The unknowns are the three coordinates, x1(t), x2(t) & x3(t). By, using Lagrange's equation, you will always end up with an equation of motion for each coordinate. So you will always end up with the same number of equations and unknowns thus allowing you to solve the system.
Thank you sir for providing this ingenious contents. I have a question in which cases we need to include generalized forces and some cases where we equate it to 0?
This is based on the external loads that are given in the problem. If there is a load (force/moment) being applied directly to a particular coordinate, then it appears on the right-hand side of the equation. If not, then we equate it to 0.
I don't believe there is anything unique about the energy of an individual point but there is something unique about the configuration of the system the minimizes the Lagrangian at any given time.
Hey freeball, @4:37 Why is it that for potential energy, 3k spring has a deflection X3 and for 2K we consider the effect of X1 and theta along with X3?
You need to look at the displacement of each end of the spring.
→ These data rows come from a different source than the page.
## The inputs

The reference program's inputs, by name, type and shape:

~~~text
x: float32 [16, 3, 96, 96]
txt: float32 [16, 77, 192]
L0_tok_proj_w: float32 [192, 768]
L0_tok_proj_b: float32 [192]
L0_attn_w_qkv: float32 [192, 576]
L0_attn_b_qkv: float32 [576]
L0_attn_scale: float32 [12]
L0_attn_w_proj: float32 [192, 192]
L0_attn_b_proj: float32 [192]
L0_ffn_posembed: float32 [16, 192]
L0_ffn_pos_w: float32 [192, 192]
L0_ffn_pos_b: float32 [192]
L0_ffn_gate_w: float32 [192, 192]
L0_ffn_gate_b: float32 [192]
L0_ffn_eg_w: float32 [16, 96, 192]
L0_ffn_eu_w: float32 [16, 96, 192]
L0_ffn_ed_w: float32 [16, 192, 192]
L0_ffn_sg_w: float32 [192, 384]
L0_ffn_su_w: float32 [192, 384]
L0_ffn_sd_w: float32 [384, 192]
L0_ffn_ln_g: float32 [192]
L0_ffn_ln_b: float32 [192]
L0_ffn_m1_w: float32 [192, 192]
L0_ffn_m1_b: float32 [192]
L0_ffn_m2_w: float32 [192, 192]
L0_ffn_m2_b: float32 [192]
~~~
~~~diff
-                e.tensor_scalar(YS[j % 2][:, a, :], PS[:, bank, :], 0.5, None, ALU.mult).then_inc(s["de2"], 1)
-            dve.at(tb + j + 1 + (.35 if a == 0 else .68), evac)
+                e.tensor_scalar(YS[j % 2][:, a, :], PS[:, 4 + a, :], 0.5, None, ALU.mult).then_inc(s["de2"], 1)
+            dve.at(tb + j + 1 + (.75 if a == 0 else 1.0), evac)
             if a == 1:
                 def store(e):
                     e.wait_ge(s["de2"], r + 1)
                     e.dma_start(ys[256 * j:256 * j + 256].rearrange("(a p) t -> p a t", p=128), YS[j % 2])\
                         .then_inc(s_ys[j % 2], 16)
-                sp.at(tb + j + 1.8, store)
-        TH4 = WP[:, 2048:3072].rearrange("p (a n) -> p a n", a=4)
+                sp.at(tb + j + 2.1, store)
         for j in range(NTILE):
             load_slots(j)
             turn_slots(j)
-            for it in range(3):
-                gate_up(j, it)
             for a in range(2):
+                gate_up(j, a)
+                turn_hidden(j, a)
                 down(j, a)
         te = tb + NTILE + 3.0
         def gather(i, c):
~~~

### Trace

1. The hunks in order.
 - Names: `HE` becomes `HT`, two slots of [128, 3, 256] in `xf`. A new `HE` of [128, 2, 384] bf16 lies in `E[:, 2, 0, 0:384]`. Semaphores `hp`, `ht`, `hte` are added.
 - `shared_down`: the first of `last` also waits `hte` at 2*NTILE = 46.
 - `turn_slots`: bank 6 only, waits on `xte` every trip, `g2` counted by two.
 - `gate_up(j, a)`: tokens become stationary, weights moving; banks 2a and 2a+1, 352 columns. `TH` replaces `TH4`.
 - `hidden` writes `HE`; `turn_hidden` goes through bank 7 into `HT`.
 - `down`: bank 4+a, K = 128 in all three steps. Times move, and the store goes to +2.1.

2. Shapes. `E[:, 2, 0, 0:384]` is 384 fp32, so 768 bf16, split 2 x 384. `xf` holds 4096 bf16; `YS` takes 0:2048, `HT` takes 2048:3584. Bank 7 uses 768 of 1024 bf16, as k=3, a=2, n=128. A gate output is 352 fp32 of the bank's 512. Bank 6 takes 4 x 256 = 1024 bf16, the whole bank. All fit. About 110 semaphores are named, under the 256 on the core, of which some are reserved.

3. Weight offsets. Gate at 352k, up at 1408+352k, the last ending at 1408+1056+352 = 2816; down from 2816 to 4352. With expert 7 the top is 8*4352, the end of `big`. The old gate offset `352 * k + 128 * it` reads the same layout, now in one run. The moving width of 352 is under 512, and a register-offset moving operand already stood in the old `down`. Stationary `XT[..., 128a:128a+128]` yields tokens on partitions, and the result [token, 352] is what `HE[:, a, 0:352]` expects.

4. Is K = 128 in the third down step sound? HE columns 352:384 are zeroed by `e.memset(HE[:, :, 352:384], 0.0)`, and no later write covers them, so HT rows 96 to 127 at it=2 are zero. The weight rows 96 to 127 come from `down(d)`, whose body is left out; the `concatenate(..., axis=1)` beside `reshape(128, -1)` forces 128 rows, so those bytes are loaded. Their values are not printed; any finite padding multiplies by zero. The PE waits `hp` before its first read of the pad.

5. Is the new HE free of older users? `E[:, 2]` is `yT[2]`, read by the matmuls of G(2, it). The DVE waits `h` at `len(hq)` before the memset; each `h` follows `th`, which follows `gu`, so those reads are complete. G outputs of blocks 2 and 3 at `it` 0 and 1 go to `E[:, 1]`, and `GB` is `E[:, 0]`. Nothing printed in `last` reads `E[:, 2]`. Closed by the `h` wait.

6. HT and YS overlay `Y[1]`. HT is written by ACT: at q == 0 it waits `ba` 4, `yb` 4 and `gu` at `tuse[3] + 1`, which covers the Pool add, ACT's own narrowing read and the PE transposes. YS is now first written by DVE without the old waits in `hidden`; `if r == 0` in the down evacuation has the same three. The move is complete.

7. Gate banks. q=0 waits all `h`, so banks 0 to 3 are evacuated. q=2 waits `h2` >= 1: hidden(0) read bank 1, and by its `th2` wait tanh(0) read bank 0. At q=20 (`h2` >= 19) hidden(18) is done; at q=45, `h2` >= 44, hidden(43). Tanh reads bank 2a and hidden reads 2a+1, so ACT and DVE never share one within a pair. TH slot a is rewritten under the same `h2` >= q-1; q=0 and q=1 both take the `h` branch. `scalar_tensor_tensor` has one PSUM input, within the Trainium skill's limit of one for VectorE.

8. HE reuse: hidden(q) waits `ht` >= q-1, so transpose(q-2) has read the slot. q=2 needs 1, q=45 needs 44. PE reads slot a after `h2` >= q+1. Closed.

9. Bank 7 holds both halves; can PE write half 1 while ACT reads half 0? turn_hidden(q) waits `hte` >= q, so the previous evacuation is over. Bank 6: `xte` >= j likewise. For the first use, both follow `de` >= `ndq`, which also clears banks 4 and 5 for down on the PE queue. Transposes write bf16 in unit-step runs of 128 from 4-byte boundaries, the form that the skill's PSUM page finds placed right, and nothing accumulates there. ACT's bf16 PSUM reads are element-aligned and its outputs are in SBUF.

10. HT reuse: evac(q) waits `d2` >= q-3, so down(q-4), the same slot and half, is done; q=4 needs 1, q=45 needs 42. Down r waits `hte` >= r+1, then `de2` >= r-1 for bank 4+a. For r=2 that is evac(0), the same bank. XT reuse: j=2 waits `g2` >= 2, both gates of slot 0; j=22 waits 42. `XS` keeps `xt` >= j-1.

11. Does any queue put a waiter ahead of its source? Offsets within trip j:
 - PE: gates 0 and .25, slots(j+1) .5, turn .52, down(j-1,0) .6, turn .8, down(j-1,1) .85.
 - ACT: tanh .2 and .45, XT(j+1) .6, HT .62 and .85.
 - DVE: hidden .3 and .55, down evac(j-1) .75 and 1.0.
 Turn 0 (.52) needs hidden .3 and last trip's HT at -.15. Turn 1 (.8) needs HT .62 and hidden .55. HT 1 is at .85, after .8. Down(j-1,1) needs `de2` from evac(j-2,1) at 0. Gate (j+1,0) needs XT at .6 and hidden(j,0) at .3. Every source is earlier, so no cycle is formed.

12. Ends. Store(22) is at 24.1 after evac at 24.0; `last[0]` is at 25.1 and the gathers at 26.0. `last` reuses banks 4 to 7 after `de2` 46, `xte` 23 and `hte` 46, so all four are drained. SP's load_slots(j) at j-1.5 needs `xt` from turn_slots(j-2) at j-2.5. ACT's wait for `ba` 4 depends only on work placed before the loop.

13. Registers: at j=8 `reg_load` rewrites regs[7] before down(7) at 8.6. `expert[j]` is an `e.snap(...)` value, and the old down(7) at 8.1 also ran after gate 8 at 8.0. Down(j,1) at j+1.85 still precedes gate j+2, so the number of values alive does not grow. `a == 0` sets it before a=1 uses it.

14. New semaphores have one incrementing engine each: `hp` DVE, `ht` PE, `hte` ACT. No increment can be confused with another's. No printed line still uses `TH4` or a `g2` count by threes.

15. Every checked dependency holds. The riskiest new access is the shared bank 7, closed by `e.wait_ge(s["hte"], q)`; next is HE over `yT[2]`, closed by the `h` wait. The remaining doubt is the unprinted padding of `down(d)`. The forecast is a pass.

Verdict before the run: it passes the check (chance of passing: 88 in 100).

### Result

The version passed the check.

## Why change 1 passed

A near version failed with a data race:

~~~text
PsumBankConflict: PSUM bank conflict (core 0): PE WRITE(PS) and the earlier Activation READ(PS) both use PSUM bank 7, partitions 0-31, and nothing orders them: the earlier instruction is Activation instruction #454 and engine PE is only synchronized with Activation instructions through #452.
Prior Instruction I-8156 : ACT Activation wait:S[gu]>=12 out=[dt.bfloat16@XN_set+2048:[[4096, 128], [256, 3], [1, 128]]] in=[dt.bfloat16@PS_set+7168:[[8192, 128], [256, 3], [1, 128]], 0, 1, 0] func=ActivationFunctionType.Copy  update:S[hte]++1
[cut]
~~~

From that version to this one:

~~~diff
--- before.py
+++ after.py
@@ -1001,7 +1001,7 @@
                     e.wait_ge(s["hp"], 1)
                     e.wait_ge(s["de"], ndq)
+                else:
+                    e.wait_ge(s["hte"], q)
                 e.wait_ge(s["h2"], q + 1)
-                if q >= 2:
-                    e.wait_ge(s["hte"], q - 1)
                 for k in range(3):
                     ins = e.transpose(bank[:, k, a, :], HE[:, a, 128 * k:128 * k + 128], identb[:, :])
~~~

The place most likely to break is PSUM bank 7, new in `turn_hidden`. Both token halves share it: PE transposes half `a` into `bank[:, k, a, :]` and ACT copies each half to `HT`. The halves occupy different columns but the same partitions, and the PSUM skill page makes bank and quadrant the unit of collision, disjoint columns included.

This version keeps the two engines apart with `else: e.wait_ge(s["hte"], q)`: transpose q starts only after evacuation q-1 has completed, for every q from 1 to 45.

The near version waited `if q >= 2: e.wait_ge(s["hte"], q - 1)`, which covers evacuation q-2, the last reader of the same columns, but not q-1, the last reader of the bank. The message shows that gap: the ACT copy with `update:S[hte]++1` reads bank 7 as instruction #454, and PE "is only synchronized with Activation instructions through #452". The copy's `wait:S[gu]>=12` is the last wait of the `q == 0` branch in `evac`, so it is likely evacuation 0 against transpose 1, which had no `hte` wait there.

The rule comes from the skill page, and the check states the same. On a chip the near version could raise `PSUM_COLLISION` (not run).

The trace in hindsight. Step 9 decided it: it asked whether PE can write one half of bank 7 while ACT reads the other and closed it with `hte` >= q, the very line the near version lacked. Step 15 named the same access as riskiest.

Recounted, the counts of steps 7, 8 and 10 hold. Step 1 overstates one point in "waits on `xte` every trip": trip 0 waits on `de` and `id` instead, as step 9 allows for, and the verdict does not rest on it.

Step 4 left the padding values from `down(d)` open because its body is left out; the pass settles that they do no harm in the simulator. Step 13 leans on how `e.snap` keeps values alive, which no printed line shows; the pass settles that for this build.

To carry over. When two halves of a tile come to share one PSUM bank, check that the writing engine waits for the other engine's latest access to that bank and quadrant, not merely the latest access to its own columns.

Based on the diagram, in the case of spring, 3k, the only displacement is due to x3. However, in the case of spring 2k, the one end displaces by x3 (another way of say this is that both springs 3k and 2k add to the stiffness of the x3 coordinate) while the other end displaces by an amount due to a combination of effects: the first is due to the displacement x1 and the other due to the rotation θ. I have explained the reason for the negative sign in the video. Consider the effects of x1 and θ separately and you should be able to convince yourself this is correct based on the kinematics of the problem.
Hello sir Sir i did not use the energy method to write the equation of motion but wrote it through newton's second law. I got same equations as you wrote but sir that's only when i don't consider F1 torque about pulley. Will be consider F1 torque about pulley or not ?? Tension = tension in string connecting pully and 3m Jo* (theta double dot) = (3*F1*r) + (3*Tension* r) - (2*k*( x3 - x1 + r*theta )*r ) I am getting correct result when i am not taking F1 torque Please help.. or any way i can share my solution with you
sushant sharma the external force acts directly on the coordinate itself (ie the center of the pulley). As a result it does NOT produce any external torque on the pulley. The diagram is a little confusing. I probably should have made this point during the video.
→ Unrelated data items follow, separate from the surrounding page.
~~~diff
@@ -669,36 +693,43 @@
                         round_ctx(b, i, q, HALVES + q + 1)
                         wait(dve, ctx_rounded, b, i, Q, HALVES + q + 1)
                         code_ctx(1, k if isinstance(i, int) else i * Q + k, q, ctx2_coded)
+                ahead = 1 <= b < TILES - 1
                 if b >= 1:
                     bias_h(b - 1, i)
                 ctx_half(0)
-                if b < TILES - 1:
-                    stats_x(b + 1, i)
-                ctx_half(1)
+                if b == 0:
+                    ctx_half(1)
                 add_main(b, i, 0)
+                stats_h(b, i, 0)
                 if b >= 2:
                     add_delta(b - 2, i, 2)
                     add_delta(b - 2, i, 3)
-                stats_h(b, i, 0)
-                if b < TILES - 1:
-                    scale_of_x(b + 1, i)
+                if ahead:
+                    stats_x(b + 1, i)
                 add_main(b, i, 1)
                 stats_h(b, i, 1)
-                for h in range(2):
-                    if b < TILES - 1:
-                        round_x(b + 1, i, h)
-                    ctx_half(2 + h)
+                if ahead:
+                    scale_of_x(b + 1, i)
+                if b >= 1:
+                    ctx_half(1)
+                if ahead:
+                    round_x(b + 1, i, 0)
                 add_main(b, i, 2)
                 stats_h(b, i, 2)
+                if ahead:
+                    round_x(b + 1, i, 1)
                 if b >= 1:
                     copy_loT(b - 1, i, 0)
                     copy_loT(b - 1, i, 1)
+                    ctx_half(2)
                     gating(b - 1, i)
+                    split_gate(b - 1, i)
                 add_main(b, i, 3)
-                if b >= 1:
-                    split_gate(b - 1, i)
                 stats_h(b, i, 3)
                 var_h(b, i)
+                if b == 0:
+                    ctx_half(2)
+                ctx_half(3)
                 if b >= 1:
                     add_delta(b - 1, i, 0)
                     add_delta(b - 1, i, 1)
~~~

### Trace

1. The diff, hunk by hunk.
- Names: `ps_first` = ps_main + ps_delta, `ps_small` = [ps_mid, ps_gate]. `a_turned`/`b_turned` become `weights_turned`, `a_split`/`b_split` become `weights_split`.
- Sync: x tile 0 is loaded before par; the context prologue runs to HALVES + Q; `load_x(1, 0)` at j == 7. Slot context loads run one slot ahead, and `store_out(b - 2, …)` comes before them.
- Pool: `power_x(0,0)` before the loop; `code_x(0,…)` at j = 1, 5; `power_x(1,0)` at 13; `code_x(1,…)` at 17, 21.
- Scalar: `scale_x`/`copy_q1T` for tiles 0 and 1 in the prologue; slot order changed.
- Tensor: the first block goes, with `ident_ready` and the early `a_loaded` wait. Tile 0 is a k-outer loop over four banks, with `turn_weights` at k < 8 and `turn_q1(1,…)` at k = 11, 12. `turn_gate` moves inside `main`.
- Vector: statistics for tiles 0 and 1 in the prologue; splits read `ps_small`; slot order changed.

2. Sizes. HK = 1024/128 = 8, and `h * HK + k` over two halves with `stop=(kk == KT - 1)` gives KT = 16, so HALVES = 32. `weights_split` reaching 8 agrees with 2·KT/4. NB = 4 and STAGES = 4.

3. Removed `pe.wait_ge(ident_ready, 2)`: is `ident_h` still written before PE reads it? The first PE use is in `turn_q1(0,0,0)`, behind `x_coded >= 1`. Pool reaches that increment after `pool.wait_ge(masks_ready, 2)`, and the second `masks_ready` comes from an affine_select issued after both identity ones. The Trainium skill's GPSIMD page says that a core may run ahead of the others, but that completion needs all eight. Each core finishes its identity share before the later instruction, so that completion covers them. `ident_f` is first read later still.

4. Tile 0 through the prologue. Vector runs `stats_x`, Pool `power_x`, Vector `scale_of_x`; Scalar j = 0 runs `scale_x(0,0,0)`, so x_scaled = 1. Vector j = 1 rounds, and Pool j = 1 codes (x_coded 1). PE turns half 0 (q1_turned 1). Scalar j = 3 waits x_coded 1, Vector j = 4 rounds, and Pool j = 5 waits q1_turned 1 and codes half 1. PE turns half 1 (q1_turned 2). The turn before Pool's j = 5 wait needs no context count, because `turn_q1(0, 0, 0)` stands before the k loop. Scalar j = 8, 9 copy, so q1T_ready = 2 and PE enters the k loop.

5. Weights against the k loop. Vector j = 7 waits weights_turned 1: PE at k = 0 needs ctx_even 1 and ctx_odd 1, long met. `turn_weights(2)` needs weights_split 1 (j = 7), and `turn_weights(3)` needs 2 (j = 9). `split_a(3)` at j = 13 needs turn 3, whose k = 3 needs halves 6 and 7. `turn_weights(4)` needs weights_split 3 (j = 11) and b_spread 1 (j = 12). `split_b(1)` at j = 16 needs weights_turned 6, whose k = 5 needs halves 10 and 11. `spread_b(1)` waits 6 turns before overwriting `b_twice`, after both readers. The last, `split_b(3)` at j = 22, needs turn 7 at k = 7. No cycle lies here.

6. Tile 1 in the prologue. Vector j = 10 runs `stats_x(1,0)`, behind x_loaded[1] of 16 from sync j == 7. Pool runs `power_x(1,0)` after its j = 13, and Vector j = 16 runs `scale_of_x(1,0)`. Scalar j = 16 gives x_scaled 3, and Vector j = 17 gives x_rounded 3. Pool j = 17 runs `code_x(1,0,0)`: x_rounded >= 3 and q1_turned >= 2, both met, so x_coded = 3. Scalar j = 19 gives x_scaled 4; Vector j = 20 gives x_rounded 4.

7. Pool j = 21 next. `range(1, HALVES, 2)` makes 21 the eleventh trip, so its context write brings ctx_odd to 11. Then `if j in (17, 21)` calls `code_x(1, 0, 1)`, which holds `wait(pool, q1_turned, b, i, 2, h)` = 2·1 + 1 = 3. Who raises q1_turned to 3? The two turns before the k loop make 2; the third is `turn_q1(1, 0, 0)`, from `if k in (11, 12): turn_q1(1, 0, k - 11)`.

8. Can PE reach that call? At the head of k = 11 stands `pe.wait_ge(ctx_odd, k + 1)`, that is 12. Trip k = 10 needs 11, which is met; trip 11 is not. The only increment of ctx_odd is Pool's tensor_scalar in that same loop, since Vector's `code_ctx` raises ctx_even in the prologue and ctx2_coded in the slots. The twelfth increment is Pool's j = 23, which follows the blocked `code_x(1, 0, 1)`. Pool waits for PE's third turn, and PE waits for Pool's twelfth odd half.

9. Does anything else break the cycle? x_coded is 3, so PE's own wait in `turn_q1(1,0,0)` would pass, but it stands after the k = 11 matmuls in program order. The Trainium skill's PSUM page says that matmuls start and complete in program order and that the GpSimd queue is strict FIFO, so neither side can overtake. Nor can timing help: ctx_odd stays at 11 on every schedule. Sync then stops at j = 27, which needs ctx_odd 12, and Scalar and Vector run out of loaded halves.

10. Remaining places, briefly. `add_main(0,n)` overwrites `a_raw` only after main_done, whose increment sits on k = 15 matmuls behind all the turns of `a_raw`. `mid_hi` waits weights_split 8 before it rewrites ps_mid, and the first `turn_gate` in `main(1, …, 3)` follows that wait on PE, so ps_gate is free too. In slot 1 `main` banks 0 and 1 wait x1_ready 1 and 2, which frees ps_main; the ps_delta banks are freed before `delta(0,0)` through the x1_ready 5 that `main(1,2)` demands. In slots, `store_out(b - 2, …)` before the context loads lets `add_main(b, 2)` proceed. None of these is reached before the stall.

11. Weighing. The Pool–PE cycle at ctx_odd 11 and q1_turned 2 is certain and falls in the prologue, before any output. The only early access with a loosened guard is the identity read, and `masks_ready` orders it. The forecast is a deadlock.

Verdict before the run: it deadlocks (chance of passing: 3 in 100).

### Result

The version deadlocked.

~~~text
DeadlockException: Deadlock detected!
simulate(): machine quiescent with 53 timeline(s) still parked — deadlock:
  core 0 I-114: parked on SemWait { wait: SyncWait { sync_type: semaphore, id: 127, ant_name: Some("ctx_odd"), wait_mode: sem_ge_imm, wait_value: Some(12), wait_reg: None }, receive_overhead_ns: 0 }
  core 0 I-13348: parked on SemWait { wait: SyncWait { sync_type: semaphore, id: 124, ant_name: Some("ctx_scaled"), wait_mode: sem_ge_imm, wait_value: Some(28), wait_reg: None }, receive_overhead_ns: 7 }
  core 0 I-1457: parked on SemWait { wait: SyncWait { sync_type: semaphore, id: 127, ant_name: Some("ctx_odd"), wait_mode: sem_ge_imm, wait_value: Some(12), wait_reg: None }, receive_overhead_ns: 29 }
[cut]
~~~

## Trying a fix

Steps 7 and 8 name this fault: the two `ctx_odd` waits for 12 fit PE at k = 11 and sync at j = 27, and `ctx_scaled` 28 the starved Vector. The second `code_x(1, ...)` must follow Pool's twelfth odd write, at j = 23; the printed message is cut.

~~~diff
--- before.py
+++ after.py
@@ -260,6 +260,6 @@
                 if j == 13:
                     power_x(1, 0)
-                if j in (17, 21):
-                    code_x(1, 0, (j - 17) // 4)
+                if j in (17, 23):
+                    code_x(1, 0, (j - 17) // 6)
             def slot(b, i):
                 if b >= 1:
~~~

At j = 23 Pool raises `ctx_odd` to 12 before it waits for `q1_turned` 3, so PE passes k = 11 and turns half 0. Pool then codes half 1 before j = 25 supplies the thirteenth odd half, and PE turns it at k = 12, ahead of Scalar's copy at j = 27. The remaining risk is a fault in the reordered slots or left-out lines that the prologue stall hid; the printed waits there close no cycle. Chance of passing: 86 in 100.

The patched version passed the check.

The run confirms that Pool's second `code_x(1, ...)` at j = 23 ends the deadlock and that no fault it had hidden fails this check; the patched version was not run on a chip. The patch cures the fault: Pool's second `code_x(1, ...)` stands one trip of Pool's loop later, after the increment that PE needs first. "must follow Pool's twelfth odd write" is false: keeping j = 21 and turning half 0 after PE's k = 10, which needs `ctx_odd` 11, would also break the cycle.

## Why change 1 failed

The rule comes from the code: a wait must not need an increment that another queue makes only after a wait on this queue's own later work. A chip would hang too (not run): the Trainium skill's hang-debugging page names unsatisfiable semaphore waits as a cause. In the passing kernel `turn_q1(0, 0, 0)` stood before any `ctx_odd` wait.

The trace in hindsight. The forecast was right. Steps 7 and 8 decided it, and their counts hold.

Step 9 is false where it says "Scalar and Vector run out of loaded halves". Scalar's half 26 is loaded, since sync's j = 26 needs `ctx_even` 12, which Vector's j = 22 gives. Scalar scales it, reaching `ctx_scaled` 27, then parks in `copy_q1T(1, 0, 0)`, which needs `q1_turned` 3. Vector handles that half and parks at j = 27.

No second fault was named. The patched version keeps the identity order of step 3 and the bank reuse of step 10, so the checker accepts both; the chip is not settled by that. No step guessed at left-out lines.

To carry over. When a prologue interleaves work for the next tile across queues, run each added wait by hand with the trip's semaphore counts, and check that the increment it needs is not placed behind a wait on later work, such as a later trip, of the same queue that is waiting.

sushant sharma I am realizing that I misread your question. Just want to clear up any confusion I may have caused. F2 produces no external torque on the pulley. However, F1 and F3 do produce torques on the pulley.
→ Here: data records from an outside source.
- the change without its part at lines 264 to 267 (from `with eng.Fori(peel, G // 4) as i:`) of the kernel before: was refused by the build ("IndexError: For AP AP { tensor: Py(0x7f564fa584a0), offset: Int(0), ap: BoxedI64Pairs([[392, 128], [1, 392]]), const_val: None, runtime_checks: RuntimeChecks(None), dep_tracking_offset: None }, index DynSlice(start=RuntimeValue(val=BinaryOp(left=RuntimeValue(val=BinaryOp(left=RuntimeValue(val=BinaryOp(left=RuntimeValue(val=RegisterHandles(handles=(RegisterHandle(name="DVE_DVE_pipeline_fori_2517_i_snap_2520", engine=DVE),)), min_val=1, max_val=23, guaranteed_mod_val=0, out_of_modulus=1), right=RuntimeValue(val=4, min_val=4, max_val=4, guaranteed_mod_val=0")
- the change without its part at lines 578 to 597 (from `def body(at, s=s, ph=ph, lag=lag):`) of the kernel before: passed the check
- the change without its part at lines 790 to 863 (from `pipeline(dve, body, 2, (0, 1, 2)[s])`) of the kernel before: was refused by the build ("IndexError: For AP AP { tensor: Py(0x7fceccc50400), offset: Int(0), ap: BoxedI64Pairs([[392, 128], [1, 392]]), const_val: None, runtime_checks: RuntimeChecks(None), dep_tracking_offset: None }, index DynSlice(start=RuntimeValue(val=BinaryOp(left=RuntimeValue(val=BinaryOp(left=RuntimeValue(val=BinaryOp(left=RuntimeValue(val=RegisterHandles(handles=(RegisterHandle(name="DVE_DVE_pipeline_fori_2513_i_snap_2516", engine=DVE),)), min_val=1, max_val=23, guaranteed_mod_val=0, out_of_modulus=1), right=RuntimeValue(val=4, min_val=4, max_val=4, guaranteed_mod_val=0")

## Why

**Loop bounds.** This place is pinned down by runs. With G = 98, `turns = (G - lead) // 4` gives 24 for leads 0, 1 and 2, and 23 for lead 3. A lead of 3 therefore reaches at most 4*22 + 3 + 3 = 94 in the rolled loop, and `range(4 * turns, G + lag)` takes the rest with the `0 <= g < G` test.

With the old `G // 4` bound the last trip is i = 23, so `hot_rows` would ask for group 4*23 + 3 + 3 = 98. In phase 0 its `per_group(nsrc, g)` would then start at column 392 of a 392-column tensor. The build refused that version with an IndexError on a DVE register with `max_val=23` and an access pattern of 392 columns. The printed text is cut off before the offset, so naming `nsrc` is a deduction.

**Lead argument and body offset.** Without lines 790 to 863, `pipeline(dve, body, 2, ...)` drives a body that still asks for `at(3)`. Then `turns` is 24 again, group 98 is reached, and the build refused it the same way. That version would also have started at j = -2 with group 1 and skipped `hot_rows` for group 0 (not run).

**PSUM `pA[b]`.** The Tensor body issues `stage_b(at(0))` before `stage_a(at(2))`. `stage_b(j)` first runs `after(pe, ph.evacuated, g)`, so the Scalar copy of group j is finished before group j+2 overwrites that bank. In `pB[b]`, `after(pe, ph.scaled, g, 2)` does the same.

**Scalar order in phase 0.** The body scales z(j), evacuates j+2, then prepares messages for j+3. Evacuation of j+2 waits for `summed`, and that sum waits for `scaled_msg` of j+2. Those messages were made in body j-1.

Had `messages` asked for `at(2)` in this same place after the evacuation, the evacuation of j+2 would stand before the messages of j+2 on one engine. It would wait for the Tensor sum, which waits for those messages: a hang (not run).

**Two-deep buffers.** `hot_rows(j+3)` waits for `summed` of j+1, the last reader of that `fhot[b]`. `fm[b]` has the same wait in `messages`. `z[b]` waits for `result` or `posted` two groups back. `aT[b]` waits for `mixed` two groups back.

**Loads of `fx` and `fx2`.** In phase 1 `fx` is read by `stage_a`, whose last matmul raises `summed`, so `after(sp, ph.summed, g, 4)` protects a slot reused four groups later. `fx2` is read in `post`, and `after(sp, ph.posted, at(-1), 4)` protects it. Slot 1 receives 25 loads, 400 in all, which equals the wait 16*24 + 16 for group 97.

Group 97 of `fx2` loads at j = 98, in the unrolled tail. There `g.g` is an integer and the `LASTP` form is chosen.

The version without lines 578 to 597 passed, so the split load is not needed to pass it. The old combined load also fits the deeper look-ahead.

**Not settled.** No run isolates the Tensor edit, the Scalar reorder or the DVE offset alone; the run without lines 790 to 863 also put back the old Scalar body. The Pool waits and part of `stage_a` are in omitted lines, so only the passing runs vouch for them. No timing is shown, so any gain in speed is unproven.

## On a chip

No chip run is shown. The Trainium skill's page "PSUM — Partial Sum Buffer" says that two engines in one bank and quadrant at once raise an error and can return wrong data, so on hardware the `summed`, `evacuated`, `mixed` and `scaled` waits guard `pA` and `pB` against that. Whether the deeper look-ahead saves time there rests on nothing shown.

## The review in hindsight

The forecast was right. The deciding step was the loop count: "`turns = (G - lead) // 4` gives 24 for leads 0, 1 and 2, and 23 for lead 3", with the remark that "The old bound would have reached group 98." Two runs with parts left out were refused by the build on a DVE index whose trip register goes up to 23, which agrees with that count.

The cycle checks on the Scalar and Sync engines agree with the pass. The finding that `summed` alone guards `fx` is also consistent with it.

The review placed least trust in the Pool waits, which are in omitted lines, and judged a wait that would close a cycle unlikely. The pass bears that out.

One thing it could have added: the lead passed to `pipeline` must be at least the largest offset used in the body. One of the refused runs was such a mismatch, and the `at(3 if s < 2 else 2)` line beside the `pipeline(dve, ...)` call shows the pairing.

@@Freeball99 but sir if we draw F.B.D of pulley then F3 won't act directly on pulley. So F3 will not cause any external torque. Rather the spring force in spring with stiffness 2K will cause the torque on pulley. Right ? Also sir will i take F1 external torque for right equation of motion ?
@@mrsush1994 I'm sorry, I transposed F1 & F2 - it's what happens when I try to respond from a phone instead of my computer! I meant to say that F1, which acts through the center of the pulley (i.e. it acts on the x1 coordinate), produces no external torque. The other two forces, F2, & F3, which are both offset from the center of the pulley by 3r and r respectively, do produce torques on the pulley. Whew! Sorry about that.
Assume we place a damper with damping constant c between the pulley and the 3m mass. So, the ends of the damper move with x1 and x2 respectively, then we use the Rayleigh's Dissipation Function, which is defined as: R = 0.5 * c * (x2_dot - x1_dot)^2 where x2_dot - x1_dot is the relative velocity across the damper (ie the difference in velocity between the two end of the damper). Then simply add to Lagrange's equations (to the side of the equation which contains the Lagrangian): dR / dq_dot where q_dot is the generalized velocity associated with that particular equation of motion. It's a little difficult to write equations in this comments section. Hope this makes sense. I should probably make a video on this.
@@sudaratchairattanamanokorn356 There should be nothing with a double-dot in it. Take a look at this: www.dropbox.com/s/zlq2mdsekwb5c7u/RayleighDissipationExample.png?dl=0
I'm sorry to learn that you're struggling with this class. Perhaps you would be good enough to clarify what it is that you don't seem to understand and I can explain it.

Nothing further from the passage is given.